▶ **DESCRIPTION OF THE TASK**:
Go through the data below and return each line containing the word "build".

== DATA IN THIS EXERCISE ==

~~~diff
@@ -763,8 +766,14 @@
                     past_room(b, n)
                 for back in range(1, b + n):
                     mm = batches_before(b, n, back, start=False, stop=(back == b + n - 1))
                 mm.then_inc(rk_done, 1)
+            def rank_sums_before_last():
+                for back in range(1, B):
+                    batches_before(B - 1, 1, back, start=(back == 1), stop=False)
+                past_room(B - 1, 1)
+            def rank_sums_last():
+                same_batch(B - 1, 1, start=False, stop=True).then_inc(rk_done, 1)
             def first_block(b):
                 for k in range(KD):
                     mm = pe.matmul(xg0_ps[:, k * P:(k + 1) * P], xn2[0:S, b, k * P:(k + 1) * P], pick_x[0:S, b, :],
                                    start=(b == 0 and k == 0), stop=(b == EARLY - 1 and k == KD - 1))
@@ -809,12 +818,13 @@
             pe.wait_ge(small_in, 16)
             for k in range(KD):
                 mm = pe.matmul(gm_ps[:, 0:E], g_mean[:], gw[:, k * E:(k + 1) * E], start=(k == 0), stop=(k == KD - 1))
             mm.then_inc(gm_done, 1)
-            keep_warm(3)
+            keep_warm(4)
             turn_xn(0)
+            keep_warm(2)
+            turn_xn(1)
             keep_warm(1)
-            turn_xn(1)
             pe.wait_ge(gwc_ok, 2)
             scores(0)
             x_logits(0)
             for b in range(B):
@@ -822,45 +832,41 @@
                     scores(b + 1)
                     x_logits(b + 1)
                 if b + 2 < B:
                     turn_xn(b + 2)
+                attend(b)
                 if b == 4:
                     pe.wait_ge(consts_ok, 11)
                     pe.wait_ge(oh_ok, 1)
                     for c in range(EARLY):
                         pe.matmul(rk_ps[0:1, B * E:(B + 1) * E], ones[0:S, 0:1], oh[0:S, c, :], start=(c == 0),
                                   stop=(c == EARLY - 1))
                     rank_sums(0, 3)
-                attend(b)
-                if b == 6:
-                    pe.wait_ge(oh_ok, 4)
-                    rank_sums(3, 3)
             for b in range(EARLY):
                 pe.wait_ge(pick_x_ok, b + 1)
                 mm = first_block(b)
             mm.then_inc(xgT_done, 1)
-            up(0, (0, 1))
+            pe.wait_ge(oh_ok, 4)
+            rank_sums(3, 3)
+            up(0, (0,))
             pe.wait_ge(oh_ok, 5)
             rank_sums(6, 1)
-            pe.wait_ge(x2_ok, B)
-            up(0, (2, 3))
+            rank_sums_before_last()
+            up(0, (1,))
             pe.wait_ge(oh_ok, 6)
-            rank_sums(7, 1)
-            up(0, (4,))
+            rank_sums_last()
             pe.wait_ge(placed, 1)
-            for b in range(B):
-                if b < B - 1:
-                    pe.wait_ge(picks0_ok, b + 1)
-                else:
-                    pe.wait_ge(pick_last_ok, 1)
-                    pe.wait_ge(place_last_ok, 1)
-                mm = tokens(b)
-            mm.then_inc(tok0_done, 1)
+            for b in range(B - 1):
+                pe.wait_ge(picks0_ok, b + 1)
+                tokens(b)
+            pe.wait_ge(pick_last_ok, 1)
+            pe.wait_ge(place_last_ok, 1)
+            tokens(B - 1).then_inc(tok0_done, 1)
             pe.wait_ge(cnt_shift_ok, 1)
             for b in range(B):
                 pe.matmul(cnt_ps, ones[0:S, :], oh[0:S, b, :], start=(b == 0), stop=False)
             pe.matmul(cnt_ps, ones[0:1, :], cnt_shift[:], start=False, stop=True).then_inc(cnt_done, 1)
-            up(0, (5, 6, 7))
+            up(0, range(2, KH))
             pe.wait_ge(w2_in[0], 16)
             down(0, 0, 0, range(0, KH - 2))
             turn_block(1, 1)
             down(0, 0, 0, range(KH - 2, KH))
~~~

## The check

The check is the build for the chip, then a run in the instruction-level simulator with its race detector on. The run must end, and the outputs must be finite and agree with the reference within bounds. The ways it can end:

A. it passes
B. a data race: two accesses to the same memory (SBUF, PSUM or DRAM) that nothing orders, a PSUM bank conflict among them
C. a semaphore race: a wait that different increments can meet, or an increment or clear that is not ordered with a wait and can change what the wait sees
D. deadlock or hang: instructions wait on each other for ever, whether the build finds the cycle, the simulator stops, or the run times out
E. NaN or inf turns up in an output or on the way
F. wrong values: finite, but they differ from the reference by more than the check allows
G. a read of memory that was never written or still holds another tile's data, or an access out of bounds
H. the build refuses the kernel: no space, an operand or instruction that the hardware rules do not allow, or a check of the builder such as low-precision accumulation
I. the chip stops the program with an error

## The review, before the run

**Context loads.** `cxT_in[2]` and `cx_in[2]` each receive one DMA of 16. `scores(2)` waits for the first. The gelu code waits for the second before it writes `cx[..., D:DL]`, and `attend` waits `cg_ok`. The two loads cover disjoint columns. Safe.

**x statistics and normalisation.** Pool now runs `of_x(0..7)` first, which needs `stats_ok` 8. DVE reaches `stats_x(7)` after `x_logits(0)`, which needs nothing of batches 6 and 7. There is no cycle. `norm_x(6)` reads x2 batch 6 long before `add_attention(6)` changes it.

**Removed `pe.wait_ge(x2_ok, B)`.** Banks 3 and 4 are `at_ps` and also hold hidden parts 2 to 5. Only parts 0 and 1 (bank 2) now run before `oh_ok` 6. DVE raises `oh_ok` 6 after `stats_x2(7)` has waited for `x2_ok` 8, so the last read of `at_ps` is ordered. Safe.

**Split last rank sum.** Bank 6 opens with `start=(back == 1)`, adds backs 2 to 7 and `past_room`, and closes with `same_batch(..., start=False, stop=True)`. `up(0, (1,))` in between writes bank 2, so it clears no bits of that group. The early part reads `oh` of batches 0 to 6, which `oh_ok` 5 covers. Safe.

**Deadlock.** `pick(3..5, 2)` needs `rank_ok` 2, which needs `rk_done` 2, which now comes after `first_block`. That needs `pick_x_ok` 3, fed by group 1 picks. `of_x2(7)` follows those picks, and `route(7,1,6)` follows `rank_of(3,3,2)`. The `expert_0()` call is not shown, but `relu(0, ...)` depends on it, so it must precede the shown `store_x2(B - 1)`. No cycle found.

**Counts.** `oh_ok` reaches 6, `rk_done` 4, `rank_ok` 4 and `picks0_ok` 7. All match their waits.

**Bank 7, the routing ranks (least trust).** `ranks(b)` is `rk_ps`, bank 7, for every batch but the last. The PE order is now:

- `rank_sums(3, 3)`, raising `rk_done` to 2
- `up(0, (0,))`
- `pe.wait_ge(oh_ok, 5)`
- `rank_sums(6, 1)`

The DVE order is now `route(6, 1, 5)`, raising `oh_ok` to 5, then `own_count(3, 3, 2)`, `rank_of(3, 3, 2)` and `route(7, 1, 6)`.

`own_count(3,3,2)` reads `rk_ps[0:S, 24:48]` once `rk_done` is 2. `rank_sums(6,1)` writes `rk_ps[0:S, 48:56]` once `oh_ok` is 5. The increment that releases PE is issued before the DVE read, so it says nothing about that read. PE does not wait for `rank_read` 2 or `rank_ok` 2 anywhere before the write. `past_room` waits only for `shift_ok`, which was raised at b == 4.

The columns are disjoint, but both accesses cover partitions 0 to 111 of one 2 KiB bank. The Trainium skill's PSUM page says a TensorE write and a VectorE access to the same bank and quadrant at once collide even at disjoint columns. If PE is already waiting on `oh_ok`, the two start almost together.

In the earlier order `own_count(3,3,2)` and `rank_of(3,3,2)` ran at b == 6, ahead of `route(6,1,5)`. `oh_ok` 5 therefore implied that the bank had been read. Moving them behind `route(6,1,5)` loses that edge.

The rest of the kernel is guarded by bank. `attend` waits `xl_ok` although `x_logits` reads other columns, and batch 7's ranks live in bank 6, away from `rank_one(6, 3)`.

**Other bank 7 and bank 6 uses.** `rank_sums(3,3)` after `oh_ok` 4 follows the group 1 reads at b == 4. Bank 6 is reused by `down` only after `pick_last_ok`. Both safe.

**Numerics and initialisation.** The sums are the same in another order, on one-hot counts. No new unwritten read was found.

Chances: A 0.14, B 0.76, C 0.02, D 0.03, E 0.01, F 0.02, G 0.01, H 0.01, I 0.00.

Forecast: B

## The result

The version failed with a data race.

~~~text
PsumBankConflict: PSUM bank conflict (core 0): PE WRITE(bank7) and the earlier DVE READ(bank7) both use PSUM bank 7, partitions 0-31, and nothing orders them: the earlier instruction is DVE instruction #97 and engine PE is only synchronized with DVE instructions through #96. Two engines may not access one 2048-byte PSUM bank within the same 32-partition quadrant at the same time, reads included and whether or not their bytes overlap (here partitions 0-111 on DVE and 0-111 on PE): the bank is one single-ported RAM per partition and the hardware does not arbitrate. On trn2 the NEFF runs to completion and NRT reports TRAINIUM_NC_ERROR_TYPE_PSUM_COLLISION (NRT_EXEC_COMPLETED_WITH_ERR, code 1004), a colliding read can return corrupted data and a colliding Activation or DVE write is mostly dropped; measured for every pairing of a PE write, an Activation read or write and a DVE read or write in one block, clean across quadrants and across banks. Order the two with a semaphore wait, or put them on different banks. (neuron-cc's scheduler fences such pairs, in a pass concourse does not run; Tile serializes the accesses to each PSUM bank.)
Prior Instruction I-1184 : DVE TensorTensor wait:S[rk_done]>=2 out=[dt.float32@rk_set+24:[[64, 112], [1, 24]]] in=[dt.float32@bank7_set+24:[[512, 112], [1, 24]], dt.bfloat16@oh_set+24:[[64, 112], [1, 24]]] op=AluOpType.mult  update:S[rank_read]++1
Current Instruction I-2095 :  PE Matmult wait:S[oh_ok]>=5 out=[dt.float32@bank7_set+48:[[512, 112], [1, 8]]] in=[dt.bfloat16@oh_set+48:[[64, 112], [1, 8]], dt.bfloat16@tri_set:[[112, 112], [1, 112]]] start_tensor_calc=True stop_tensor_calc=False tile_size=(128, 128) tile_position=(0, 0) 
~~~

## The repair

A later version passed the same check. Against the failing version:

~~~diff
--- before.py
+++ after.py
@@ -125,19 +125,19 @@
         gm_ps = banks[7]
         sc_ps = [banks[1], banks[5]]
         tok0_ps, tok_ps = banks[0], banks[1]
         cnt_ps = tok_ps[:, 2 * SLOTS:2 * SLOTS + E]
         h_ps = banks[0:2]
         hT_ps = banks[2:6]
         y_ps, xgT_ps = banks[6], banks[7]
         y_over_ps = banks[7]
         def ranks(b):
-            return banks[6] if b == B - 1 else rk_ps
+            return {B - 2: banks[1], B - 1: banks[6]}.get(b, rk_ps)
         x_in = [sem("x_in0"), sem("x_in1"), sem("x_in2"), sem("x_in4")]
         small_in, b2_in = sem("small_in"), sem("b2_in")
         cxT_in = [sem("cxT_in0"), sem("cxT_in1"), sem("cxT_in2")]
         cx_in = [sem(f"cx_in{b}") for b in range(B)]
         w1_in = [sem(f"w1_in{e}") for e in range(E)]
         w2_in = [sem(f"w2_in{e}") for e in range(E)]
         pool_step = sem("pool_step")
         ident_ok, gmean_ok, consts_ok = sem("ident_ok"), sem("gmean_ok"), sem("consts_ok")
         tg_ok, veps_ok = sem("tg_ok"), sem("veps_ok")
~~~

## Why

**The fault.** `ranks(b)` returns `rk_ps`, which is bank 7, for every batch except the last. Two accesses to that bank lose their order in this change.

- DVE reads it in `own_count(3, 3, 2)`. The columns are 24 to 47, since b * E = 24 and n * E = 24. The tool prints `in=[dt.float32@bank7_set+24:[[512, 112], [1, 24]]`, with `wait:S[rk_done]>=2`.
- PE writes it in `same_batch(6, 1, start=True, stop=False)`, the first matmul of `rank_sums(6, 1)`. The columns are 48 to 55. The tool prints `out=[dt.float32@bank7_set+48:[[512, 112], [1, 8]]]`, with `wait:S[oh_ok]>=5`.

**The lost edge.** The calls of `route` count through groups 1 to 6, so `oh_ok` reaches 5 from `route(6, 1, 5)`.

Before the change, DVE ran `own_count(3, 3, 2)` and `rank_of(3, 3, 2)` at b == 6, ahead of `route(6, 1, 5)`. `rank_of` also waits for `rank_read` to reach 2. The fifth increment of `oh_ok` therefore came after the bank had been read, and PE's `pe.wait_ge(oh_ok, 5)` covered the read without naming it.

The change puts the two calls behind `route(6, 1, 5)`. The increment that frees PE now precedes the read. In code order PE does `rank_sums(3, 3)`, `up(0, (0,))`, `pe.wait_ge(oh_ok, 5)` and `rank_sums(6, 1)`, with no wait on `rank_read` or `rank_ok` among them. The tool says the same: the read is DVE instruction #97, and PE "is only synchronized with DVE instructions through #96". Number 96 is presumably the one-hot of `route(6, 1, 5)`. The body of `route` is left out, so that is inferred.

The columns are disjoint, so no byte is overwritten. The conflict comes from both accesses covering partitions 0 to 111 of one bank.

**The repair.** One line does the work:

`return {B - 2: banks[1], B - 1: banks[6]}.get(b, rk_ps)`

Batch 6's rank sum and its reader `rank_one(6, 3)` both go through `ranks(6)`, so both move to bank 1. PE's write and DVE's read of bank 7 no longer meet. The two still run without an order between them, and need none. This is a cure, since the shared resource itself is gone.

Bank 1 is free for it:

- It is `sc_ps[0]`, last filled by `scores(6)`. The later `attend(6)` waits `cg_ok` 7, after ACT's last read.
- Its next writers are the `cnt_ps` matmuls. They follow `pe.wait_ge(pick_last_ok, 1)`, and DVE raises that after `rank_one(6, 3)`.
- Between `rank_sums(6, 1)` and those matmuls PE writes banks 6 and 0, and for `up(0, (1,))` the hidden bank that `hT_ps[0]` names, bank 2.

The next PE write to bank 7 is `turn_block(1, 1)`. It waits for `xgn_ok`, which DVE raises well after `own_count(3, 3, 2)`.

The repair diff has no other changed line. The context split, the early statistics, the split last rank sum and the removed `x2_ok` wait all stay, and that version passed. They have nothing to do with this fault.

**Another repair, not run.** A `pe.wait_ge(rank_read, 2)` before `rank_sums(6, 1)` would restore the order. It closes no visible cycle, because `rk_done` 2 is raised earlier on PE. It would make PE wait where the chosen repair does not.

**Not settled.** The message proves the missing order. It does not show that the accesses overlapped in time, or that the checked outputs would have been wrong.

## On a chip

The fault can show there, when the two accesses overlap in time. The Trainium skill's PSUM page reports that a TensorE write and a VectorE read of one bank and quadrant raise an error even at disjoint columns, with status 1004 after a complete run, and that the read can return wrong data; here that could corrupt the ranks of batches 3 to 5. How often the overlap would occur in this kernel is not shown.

===

▶ **RESPONSE AREA**:
The check is the build for the chip, then a run in the instruction-level simulator with its race detector on. The run must end, and the outputs must be finite and agree with the reference within bounds. The ways it can end:
D. deadlock or hang: instructions wait on each other for ever, whether the build finds the cycle, the simulator stops, or the run times out
H. the build refuses the kernel: no space, an operand or instruction that the hardware rules do not allow, or a check of the builder such as low-precision accumulation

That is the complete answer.